Mayor Donald Peloquin took the advice to heart and issued an Executive Order (PDF) that fixes the current mess. He’s not going to replace these stickers — I’m sure that would be an administrative mess — but he will allow residents to modify them a bit:
I am issuing an Executive Order stating that as long as the 2011-2012 vehicle sticker displays the 2011-2012 year, the city of Blue Island name and the vehicle tag number, the resident will not be ticketed.
I, further issue an order that states in the future the vehicle tag will not display any religious institutions or religious symbols.
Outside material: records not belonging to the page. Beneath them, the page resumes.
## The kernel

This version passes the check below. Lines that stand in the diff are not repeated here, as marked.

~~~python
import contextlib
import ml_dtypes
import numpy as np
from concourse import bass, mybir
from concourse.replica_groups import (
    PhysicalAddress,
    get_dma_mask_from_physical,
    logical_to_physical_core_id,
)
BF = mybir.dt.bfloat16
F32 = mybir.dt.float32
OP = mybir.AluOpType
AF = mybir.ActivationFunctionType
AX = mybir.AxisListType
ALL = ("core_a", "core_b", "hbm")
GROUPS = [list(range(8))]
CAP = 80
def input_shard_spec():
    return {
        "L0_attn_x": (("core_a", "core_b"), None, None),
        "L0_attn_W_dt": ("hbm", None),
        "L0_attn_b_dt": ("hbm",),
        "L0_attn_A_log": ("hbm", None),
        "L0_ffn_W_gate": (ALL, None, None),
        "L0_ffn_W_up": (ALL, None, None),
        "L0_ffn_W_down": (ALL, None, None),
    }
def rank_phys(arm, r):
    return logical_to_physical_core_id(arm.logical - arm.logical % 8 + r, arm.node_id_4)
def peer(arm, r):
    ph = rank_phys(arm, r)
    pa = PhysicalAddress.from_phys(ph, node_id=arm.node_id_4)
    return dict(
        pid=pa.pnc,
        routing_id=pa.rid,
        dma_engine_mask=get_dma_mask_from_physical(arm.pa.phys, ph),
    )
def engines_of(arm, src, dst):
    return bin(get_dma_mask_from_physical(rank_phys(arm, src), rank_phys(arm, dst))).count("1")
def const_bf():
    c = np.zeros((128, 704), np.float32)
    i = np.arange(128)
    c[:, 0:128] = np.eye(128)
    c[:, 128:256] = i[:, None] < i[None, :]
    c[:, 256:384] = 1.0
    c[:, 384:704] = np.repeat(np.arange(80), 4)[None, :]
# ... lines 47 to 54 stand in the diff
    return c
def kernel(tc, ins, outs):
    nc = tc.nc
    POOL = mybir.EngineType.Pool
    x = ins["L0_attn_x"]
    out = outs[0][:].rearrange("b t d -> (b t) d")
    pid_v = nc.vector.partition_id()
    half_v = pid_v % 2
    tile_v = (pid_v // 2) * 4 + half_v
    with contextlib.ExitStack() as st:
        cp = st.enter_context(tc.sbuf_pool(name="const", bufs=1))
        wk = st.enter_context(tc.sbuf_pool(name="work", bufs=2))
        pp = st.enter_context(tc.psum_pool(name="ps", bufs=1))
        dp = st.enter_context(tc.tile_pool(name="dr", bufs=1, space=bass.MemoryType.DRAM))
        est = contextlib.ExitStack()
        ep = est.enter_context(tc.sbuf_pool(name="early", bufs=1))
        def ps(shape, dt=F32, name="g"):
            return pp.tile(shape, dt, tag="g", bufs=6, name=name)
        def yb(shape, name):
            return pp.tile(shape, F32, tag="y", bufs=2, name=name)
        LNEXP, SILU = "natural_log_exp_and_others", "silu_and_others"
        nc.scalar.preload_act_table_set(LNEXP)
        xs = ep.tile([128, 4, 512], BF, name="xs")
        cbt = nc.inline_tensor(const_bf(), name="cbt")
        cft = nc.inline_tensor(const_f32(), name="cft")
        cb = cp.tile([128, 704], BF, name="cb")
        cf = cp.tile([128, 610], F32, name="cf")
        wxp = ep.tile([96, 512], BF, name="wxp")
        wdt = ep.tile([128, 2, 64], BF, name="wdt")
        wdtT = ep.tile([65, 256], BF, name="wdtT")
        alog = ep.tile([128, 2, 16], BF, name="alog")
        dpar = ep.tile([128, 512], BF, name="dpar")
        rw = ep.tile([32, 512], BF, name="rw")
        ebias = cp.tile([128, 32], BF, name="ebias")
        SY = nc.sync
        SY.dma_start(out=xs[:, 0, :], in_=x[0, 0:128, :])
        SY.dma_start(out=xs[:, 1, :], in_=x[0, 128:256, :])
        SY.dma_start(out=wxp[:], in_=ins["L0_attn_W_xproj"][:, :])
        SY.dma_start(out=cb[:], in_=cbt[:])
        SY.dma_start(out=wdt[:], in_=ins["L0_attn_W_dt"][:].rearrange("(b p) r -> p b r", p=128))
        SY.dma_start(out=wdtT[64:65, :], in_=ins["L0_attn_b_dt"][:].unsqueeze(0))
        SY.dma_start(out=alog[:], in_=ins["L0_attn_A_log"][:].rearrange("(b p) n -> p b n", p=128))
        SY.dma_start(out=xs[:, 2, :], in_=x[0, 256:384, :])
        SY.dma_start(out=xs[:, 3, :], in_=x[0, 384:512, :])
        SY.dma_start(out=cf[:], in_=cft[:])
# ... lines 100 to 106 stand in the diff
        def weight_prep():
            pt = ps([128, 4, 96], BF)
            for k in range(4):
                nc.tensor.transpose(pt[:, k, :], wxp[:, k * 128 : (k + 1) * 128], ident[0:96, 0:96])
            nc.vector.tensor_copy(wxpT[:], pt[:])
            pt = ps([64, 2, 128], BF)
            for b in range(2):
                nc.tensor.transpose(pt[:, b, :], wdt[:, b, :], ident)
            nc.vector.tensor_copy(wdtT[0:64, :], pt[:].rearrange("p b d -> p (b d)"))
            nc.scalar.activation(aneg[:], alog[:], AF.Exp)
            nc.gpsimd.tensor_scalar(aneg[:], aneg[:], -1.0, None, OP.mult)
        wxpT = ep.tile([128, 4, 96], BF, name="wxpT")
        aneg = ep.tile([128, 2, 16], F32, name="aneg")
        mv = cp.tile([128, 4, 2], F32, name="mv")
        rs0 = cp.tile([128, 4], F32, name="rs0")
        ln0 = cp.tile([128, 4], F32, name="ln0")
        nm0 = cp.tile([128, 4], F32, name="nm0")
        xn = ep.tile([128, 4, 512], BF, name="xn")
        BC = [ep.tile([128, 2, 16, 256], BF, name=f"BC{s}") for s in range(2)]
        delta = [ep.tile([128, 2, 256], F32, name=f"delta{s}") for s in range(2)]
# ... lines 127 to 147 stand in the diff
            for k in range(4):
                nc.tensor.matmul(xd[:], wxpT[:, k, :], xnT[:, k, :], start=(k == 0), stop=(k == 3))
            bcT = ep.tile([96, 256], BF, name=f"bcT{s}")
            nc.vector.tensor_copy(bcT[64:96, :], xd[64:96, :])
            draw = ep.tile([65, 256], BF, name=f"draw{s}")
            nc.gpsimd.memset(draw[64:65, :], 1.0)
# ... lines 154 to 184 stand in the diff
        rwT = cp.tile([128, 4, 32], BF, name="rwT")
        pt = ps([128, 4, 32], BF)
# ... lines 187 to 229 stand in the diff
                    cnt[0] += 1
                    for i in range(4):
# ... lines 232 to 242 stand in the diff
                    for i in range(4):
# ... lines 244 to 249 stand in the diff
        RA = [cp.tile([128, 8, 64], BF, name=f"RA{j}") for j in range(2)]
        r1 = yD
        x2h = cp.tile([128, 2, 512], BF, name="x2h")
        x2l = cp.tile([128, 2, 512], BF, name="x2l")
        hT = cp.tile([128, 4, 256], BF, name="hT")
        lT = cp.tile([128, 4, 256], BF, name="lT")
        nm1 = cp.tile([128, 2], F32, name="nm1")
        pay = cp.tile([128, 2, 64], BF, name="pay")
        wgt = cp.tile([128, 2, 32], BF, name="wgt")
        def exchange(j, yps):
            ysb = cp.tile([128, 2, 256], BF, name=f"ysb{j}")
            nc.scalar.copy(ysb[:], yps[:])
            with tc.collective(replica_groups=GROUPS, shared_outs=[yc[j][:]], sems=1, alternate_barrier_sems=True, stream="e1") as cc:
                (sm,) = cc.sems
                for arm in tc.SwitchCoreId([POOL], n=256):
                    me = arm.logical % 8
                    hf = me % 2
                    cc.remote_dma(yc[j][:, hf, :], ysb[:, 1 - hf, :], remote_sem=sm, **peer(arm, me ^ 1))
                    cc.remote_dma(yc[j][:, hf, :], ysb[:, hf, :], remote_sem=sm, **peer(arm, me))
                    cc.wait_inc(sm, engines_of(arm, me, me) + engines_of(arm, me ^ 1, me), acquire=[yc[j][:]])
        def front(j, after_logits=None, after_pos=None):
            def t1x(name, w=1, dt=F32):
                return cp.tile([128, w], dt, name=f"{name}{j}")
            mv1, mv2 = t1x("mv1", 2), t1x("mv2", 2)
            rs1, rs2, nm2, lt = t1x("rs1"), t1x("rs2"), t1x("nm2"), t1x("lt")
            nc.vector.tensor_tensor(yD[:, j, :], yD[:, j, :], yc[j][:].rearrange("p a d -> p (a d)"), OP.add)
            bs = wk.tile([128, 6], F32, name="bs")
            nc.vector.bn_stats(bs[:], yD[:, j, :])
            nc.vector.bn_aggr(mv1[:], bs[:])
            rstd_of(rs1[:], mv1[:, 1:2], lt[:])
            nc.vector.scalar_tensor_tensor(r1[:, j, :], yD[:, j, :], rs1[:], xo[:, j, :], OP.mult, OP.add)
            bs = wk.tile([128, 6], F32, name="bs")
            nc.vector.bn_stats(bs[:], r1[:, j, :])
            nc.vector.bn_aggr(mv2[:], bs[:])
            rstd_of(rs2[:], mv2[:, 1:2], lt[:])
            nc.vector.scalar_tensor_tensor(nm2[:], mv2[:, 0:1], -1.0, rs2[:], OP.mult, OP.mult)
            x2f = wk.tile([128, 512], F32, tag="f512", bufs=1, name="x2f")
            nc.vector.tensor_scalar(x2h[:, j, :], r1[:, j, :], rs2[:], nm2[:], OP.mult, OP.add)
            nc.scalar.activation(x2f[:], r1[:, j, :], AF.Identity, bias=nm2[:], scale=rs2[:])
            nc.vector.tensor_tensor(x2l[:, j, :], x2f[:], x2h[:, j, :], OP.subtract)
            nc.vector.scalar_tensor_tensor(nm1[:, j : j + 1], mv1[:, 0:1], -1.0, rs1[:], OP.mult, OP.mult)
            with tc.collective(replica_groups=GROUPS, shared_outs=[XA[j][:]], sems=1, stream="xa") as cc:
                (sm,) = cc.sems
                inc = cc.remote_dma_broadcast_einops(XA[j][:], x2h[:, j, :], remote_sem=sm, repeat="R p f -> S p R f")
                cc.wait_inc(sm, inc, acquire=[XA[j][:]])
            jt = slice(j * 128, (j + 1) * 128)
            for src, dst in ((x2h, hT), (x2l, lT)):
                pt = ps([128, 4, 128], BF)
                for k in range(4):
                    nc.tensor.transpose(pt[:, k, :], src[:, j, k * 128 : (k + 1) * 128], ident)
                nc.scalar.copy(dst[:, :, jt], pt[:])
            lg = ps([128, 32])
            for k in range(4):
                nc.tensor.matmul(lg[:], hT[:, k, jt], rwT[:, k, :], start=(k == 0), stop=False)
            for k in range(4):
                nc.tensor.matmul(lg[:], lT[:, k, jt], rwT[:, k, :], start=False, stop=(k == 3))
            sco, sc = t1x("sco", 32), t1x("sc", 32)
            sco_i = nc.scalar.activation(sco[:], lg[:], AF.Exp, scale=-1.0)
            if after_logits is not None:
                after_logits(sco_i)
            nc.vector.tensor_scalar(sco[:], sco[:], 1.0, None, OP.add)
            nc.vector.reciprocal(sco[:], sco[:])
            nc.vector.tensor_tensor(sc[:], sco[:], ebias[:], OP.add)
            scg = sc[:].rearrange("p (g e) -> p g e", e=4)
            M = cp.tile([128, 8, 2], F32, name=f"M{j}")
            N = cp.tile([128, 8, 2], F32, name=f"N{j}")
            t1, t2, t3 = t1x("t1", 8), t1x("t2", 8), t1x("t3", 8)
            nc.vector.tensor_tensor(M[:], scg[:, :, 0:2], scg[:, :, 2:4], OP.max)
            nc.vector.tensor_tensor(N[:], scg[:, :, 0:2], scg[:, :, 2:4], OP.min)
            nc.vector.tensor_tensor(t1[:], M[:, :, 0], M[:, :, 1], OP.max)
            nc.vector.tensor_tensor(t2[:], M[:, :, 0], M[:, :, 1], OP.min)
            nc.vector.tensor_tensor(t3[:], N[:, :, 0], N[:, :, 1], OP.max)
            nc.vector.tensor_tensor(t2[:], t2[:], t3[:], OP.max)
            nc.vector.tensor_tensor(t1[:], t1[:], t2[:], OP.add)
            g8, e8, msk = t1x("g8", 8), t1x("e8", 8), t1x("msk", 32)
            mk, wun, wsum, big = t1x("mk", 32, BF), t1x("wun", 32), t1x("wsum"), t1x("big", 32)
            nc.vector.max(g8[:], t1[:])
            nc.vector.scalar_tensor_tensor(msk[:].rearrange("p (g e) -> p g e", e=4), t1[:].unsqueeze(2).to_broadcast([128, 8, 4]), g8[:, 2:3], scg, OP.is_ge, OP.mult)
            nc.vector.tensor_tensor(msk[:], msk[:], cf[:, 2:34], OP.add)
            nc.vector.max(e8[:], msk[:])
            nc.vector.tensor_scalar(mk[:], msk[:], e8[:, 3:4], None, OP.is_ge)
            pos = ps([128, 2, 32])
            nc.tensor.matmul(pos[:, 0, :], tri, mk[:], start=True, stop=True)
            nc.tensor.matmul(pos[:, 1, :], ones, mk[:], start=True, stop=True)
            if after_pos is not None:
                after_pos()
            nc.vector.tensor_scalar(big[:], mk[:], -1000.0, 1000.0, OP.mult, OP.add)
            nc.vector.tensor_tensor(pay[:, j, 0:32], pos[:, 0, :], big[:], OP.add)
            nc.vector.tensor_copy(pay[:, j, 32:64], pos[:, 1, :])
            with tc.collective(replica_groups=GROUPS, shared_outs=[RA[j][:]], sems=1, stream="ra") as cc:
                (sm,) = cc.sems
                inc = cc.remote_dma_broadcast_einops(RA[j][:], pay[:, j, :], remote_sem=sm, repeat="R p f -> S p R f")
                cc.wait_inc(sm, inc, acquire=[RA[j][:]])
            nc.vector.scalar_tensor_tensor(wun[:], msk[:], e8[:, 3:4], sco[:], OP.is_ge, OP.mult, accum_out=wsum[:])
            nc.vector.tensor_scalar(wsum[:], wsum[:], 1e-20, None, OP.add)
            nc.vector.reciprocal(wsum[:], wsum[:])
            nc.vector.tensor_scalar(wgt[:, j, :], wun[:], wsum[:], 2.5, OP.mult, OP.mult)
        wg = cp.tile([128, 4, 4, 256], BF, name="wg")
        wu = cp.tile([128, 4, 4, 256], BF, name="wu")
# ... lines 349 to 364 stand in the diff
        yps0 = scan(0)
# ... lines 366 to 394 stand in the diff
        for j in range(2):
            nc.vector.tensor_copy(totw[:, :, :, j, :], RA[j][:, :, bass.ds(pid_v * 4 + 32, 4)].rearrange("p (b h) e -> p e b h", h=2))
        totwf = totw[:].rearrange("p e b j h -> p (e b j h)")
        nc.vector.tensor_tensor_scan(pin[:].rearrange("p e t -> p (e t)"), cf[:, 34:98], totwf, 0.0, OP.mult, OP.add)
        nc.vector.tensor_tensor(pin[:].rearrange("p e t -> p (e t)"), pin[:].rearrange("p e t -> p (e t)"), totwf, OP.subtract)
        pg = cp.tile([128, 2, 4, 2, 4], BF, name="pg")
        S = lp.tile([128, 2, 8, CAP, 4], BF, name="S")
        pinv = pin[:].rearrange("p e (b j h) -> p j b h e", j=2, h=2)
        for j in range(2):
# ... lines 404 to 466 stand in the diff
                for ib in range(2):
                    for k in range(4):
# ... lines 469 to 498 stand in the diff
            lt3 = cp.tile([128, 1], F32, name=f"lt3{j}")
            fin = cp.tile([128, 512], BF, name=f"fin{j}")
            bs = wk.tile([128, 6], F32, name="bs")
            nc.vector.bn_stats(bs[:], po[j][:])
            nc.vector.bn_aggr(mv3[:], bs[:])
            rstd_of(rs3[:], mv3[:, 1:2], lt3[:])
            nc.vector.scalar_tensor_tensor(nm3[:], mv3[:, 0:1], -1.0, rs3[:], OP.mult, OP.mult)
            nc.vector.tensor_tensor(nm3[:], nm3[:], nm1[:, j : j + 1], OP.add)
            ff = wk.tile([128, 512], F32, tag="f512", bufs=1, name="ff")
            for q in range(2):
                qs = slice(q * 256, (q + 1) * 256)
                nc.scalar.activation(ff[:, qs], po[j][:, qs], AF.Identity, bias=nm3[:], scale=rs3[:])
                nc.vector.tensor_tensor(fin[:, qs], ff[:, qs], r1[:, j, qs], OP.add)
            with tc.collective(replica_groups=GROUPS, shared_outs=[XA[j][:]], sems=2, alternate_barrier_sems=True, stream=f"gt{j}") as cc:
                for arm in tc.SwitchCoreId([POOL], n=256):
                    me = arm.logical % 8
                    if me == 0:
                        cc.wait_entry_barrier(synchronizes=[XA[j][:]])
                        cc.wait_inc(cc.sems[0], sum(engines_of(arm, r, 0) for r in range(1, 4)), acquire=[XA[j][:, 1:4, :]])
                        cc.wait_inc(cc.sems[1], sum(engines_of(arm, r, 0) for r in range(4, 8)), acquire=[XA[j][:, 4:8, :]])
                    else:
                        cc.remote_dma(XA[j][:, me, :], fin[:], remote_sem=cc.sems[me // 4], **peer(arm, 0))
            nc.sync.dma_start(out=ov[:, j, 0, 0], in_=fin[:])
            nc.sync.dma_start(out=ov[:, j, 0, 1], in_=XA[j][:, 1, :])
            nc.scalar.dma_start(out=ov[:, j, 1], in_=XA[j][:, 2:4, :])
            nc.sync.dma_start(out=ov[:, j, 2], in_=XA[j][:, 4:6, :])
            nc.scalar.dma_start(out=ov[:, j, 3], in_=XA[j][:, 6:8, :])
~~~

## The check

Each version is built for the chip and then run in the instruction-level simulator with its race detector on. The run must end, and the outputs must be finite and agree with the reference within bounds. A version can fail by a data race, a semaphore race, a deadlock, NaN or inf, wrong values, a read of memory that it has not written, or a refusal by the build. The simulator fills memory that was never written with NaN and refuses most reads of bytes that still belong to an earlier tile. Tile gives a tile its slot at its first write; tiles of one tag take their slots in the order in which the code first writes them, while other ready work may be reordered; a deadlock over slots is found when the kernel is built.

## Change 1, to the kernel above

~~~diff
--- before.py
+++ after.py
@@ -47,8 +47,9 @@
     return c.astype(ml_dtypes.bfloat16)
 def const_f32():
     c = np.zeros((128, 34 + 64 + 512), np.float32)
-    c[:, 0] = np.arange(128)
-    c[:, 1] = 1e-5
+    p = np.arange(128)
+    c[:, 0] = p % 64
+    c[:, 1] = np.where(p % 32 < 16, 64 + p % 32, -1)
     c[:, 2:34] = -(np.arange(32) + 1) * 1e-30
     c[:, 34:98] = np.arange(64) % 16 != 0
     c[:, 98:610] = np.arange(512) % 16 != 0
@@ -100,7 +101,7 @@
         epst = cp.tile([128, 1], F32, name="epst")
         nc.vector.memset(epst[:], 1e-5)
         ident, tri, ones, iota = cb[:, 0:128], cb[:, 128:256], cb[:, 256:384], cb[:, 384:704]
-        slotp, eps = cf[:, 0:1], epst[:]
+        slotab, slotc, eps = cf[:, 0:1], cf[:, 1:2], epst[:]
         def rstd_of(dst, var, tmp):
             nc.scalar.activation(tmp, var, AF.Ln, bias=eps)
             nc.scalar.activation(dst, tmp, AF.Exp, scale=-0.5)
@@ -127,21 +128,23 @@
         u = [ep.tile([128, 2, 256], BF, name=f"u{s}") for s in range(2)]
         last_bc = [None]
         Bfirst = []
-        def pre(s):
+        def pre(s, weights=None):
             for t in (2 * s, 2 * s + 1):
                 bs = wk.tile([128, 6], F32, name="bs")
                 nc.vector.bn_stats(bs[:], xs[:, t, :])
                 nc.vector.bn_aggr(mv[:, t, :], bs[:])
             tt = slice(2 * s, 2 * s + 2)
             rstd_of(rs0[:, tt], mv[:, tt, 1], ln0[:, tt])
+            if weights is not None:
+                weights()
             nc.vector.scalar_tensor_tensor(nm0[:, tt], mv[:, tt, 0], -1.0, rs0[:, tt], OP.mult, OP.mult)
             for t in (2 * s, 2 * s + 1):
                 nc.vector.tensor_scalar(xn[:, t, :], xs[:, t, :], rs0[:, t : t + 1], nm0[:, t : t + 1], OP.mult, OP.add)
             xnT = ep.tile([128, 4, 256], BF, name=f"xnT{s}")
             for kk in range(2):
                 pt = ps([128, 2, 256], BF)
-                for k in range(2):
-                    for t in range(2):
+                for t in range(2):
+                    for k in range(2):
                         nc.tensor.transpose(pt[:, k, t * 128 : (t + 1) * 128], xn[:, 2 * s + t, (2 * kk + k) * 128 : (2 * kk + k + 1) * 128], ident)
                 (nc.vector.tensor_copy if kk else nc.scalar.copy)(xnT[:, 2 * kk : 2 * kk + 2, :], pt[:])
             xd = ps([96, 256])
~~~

Wow. Go Rob! It was the perfect way to handle the situation and it got the response we wanted. Kudos to the mayor for doing the right thing, too. It’s not quite an apology but I think it’s even better — Peloquin is setting a tone that says no further government endorsements of faith will happen on his watch and he’s doing what he can to remedy the current situation.
If only every mayor would handle these situations like Peloquin did…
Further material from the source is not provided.